§ **Instructions to follow**:
Once you find the line containing "pe.wait_ge(ha0_done, ROUNDS * j + 1)", please retype it and every line after it to the end of the entries, exactly and with nothing added.

§ **Input records**:
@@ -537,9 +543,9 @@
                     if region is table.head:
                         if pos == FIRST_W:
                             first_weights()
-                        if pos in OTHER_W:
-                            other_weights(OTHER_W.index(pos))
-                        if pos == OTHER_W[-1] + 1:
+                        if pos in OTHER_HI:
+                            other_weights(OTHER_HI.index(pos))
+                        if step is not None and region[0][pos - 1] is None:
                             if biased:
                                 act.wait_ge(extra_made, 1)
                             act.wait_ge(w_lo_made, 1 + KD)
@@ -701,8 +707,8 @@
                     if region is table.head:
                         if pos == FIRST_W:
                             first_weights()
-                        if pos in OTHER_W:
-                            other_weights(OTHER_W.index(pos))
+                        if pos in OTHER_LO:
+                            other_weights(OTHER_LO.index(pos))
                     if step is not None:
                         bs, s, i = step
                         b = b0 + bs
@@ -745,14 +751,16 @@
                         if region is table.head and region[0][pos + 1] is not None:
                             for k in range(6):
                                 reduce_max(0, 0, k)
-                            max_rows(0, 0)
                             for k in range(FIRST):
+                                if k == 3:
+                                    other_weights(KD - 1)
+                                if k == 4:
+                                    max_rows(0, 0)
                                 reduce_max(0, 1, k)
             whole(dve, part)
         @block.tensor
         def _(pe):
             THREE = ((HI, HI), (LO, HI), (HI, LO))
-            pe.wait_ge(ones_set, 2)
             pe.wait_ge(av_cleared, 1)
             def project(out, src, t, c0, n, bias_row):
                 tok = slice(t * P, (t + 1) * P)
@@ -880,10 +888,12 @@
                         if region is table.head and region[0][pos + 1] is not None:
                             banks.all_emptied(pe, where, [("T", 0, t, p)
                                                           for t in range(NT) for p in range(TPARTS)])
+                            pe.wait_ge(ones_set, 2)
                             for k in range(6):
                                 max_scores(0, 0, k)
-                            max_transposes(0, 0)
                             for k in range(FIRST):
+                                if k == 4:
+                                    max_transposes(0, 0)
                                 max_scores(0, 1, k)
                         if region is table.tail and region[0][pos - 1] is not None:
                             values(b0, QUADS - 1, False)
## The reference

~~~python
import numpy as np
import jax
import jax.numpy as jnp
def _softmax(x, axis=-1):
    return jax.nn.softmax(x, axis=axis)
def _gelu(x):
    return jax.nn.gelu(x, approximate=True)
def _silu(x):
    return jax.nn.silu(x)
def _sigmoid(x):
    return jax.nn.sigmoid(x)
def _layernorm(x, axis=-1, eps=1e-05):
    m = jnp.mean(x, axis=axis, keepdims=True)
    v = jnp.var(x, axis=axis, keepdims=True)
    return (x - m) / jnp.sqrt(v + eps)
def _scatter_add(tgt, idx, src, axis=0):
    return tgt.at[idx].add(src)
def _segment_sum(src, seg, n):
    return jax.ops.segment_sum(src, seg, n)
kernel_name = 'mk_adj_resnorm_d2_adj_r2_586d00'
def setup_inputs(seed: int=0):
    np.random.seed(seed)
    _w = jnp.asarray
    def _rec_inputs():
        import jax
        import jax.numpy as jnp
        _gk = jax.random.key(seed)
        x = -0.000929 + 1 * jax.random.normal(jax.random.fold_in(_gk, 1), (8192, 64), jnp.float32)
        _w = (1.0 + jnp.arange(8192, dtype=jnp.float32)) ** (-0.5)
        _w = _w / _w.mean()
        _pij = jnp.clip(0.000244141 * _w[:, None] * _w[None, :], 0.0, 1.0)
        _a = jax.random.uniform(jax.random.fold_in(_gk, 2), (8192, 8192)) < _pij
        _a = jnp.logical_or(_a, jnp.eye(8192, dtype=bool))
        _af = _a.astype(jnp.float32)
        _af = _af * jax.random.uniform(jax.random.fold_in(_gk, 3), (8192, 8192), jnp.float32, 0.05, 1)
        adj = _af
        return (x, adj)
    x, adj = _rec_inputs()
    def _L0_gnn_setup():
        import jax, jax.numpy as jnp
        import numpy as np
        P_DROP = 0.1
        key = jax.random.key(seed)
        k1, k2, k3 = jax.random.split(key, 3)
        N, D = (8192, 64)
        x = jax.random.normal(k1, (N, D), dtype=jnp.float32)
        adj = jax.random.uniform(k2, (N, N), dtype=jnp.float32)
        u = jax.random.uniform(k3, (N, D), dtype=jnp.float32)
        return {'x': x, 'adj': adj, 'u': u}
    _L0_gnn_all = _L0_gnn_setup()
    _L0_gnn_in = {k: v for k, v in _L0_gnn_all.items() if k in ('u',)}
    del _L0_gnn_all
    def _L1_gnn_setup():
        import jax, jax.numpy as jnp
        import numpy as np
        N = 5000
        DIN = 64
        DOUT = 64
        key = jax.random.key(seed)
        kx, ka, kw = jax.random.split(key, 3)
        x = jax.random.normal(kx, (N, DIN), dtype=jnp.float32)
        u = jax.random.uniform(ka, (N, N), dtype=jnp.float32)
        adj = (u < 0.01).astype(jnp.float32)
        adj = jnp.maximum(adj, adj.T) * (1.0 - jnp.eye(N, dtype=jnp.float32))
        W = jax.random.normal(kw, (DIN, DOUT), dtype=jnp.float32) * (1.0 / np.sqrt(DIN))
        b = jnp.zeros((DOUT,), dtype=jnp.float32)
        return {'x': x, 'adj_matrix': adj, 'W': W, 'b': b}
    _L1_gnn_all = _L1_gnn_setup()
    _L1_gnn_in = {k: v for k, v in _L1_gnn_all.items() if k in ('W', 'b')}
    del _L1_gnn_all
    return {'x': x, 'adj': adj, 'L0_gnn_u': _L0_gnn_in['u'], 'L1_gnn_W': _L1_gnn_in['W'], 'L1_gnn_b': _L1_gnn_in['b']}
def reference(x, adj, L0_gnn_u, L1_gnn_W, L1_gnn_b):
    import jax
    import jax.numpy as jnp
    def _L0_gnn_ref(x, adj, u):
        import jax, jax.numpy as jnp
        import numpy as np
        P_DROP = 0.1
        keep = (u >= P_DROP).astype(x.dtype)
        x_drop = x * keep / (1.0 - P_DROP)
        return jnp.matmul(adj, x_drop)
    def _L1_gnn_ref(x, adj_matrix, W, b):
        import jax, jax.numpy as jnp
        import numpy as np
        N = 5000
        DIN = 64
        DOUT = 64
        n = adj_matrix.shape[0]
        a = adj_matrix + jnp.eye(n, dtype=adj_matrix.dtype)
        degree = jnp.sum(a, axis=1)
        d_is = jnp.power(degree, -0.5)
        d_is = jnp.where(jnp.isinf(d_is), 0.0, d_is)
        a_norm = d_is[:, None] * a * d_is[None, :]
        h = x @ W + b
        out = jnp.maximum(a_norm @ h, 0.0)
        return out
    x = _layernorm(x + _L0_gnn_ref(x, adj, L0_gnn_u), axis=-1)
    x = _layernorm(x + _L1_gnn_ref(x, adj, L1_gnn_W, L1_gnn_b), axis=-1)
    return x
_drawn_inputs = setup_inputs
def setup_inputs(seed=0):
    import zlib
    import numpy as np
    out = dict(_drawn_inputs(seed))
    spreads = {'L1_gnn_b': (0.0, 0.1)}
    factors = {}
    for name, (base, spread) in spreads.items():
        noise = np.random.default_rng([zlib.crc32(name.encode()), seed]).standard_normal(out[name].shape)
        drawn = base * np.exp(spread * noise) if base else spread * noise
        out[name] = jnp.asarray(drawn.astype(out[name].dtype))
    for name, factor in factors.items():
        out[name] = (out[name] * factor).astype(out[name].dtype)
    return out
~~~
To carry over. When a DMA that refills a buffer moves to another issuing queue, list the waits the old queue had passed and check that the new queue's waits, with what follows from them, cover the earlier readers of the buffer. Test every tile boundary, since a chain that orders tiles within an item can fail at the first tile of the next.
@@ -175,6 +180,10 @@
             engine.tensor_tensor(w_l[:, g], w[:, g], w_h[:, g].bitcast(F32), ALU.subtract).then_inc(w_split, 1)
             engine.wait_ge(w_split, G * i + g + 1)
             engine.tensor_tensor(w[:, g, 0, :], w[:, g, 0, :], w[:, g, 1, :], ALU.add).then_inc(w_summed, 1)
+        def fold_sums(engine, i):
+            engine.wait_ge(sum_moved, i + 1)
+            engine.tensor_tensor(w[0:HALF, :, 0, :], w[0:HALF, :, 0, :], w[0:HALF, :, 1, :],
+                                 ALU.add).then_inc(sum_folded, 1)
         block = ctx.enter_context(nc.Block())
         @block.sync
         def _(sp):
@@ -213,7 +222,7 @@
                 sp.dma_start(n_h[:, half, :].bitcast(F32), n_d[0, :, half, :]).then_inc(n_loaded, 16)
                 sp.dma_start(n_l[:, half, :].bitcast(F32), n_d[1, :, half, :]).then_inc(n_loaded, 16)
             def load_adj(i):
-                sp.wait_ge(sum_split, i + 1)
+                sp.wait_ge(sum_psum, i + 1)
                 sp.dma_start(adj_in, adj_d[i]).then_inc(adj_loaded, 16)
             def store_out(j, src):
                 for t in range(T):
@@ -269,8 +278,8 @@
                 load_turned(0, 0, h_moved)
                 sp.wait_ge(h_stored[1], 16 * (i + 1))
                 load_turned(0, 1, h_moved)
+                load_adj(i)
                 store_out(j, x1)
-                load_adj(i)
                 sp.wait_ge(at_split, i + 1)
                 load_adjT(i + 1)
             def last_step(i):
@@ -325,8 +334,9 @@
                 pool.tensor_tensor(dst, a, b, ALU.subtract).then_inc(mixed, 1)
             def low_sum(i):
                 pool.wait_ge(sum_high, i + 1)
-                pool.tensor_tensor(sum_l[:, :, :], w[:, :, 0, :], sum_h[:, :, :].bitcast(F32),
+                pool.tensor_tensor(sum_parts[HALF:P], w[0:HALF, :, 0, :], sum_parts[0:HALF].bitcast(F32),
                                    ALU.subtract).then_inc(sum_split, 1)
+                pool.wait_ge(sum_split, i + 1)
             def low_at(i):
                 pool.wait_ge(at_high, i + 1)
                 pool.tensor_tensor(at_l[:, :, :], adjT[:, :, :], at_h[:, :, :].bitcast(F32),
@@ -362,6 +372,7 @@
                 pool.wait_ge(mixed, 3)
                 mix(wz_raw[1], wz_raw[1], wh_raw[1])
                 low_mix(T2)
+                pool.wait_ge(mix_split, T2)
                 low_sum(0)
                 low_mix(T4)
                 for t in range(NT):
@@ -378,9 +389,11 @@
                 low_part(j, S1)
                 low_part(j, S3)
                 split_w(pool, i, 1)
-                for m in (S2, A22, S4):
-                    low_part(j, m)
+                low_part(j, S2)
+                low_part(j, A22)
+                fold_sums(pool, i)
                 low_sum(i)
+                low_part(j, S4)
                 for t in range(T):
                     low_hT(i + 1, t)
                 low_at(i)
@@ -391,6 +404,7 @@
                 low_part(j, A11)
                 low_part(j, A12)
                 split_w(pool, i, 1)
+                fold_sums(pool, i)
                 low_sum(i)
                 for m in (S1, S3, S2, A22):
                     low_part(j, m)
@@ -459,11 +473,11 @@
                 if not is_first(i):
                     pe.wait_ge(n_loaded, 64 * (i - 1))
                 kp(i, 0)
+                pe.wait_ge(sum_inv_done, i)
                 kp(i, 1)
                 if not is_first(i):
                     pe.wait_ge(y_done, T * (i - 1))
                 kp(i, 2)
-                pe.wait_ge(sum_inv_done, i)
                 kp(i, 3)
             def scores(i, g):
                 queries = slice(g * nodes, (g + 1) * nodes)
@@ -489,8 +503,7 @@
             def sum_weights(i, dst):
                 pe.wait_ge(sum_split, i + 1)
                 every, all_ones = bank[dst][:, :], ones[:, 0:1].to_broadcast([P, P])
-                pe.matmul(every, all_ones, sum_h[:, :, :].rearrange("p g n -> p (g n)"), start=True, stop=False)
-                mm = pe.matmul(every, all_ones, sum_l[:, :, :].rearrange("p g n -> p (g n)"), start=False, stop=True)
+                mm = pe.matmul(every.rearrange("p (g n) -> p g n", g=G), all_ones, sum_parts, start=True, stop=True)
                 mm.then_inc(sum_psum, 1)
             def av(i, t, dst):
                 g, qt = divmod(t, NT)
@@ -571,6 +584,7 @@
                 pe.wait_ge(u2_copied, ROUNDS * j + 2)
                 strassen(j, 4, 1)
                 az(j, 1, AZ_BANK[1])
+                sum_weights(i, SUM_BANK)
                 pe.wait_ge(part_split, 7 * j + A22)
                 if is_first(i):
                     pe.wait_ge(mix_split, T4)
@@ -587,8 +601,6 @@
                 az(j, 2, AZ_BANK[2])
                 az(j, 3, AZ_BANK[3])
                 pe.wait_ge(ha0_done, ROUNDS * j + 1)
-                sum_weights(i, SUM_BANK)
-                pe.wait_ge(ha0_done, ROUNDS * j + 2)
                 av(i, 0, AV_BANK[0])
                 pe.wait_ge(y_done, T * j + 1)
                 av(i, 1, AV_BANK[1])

§ **Solution for this task**:
                 pe.wait_ge(ha0_done, ROUNDS * j + 1)
-                sum_weights(i, SUM_BANK)
-                pe.wait_ge(ha0_done, ROUNDS * j + 2)
                 av(i, 0, AV_BANK[0])
                 pe.wait_ge(y_done, T * j + 1)
                 av(i, 1, AV_BANK[1])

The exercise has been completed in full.